Data extract:
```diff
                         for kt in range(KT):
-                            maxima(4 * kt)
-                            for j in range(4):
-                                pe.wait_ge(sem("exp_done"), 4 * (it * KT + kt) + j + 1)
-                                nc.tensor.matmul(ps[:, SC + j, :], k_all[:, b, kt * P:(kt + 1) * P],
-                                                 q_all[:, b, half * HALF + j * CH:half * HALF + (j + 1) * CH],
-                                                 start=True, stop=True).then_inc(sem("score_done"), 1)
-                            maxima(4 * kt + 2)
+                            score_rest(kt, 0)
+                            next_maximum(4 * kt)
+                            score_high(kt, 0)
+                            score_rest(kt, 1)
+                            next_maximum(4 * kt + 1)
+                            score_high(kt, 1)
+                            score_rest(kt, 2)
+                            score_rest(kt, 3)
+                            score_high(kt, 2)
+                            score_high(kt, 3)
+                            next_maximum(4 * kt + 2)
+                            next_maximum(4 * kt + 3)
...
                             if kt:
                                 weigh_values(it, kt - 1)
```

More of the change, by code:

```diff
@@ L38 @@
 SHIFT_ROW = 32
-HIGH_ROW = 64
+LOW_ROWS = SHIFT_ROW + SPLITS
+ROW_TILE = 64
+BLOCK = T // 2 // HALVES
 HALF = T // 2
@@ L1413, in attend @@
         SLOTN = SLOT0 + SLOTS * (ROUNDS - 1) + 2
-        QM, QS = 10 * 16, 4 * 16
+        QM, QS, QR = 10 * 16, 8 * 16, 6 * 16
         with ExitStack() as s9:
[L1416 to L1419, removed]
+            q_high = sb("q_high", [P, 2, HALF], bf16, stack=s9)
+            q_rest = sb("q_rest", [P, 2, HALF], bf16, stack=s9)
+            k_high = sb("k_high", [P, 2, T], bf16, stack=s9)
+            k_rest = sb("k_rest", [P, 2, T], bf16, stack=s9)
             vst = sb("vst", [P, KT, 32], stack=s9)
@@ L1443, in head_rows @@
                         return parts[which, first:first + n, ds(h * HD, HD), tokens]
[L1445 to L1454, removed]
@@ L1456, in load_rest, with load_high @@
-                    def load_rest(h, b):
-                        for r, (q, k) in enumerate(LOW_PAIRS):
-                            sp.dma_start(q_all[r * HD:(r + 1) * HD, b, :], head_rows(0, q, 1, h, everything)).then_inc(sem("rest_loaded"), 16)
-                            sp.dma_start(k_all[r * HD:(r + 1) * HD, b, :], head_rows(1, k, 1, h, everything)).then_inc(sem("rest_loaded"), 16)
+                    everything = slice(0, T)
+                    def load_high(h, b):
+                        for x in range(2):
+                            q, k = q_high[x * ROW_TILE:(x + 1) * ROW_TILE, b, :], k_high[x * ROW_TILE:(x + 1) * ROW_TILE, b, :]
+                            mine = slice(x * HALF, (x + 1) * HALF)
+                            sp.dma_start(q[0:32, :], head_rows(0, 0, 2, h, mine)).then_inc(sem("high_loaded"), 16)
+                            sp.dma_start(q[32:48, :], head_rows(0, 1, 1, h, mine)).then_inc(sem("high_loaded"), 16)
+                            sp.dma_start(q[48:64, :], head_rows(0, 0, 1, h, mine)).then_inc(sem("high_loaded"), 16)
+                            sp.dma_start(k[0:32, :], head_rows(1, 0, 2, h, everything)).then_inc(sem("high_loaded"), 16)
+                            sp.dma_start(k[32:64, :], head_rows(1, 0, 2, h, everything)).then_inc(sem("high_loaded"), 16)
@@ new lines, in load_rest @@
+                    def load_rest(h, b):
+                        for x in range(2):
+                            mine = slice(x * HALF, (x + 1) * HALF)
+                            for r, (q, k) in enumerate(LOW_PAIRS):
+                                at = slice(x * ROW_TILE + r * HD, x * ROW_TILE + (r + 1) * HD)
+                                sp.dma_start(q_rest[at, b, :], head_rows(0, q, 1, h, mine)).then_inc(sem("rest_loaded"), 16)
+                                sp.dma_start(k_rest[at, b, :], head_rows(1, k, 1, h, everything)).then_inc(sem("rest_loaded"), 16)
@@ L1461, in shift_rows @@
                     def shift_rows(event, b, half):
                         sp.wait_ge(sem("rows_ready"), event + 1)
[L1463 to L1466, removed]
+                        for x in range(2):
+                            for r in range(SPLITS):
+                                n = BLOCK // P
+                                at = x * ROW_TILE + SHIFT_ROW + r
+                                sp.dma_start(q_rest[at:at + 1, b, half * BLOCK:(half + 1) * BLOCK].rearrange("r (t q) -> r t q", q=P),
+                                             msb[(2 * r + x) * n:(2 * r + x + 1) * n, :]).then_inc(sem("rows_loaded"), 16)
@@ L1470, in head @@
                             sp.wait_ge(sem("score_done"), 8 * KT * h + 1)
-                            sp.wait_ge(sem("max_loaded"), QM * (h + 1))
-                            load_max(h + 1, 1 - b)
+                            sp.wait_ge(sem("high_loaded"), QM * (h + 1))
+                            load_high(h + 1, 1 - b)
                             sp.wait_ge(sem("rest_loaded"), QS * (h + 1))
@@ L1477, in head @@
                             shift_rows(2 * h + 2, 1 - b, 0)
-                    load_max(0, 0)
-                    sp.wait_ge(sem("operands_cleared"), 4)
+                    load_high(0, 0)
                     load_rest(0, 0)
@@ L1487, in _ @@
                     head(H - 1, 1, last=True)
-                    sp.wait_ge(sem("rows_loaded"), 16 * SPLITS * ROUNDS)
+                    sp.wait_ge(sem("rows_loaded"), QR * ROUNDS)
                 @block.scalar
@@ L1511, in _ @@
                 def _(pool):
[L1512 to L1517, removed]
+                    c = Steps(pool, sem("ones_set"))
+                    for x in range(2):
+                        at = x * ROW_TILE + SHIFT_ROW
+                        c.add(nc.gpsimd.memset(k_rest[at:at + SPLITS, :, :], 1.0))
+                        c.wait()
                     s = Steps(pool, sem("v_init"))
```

Task brief:
Look through the material above for "Steps" and copy the lines that have it.

Your response:
+                    c = Steps(pool, sem("ones_set"))
                     s = Steps(pool, sem("v_init"))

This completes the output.